Challenge: Handling Variable Frame Rates. The recordingInterval is an approximation. The actual time between frames might vary. This is why using timestamps and InverseLerp is crucial for smooth playback regardless of recording frame rate variations.

Basic Analysis: Comparing Replays

Replay systems aren’t just for visual playback; they’re a goldmine for analysis. Imagine comparing a player’s performance across multiple runs.

Here’s a simple example: calculate the total distance traveled during a replay.

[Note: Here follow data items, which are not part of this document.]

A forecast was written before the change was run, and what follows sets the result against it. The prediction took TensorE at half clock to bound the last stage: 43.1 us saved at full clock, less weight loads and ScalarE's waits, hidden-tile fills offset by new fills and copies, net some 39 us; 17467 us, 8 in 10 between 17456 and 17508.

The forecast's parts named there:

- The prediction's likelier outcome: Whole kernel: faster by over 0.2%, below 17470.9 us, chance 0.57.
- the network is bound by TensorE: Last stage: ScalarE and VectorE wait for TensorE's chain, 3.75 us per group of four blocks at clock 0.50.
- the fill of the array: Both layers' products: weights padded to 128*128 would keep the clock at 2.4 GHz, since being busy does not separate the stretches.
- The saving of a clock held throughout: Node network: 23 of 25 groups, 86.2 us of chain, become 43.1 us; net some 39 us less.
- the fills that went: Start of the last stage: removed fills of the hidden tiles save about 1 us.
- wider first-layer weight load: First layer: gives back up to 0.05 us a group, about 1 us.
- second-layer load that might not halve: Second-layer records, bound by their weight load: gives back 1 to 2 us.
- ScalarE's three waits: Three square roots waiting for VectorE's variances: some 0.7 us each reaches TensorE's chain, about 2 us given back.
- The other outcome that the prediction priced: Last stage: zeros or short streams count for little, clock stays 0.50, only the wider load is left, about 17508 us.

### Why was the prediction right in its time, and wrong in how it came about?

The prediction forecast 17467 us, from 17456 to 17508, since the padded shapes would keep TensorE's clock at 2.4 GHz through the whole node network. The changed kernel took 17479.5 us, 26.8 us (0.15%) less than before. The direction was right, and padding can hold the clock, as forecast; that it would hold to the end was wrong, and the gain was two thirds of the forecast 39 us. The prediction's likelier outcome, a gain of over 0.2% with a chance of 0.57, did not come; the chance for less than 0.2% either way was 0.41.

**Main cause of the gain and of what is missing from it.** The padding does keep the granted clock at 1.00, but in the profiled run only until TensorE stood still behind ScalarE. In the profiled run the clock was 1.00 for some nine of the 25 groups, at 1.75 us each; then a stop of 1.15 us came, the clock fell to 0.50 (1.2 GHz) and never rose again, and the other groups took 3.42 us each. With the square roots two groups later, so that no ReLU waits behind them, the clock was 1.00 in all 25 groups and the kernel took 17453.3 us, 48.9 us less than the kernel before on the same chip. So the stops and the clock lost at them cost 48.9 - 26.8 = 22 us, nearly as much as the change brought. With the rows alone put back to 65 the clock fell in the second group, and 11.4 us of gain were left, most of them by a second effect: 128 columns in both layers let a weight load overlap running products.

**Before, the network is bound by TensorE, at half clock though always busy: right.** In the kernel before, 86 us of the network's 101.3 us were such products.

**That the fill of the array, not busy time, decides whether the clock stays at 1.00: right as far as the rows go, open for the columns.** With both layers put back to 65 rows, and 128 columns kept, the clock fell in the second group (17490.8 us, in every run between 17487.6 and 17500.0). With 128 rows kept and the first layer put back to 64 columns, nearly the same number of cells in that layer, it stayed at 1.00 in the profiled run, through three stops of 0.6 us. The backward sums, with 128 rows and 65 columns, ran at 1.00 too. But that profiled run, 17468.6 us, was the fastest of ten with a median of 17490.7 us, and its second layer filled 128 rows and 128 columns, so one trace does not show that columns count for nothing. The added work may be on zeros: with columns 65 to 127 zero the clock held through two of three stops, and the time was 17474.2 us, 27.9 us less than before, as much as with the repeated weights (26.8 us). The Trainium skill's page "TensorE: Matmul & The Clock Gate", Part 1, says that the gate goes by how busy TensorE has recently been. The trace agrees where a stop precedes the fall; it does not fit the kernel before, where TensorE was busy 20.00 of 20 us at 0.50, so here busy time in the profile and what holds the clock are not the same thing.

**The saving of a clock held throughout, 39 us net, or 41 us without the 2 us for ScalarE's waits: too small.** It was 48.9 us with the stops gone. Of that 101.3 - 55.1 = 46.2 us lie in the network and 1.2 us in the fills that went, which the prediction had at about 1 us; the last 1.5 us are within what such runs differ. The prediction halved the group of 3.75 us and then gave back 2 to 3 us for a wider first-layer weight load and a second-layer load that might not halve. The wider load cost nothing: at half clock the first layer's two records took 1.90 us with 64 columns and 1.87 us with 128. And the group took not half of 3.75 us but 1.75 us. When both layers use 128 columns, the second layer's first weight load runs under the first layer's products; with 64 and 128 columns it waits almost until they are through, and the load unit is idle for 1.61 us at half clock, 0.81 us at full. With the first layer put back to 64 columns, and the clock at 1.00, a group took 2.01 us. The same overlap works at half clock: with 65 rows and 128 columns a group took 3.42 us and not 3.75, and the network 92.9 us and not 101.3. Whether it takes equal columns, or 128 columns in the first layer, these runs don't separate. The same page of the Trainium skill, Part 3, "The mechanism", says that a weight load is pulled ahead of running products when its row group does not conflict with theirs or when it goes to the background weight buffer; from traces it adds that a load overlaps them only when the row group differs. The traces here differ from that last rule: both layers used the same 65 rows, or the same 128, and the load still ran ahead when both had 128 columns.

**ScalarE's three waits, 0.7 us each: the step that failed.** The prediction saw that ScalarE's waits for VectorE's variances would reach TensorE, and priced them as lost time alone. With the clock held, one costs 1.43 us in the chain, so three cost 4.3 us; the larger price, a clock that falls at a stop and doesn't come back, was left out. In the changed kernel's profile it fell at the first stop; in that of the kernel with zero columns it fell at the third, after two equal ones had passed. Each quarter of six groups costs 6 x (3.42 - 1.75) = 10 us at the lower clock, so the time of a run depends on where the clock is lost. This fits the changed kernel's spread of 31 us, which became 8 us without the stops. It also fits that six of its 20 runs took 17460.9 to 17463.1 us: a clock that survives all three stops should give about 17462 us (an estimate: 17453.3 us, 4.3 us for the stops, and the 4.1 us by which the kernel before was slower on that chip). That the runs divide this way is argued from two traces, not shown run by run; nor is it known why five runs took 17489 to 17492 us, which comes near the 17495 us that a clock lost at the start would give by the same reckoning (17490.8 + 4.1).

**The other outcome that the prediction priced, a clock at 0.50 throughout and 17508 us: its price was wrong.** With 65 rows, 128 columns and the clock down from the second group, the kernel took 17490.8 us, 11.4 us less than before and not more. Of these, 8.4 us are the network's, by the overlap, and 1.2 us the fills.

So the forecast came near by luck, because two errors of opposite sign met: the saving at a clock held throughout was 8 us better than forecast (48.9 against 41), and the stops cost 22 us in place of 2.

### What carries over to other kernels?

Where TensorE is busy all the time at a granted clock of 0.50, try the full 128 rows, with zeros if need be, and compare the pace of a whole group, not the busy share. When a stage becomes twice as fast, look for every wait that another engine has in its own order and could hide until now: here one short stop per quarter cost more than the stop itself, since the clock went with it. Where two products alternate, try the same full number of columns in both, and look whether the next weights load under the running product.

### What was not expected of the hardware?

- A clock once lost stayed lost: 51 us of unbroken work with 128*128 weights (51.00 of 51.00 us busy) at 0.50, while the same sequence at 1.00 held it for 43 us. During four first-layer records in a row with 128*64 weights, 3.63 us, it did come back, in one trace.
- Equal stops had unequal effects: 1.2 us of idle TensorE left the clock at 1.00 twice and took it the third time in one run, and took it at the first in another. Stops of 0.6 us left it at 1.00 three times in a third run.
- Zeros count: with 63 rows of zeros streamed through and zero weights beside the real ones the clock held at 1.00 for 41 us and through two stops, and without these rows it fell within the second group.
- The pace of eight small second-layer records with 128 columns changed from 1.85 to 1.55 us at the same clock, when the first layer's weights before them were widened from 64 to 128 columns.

public class ReplayAnalyzer
{
    public static float CalculateDistanceTraveled(List<TransformSnapshot> replayData)
    {
        if (replayData == null || replayData.Count < 2) return 0f;

        float totalDistance = 0f;
        for (int i = 1; i < replayData.Count; i++)
        {
            totalDistance += Vector3.Distance(replayData[i - 1].position, replayData[i].position);
        }
        return totalDistance;
    }
}

You can then use this function after the replay has finished. Consider integrating other metrics such as jump count, time spent in specific areas, or enemy encounters to create a rich profile of the player’s performance.

Actionable Insight: Visualize the replay data. Create a heat map showing where the player spent the most time, or a graph plotting their speed over time. Visualizations can reveal patterns that are difficult to spot from raw data.

Where to Go From Here

This is a basic replay system. There are countless ways to expand upon it. Here are a few ideas:

• Network Replays: Record and playback data from networked games. This introduces challenges related to data synchronization and latency.
• Optimizations: Implement data compression to reduce the size of the replay files.
• Rewinding: Allow players to rewind the replay. This requires storing more data and implementing a more complex interpolation system.

This article gives you a solid foundation to build upon. Experiment, iterate, and don’t be afraid to break things. The best way to learn is by doing. Now go build something awesome!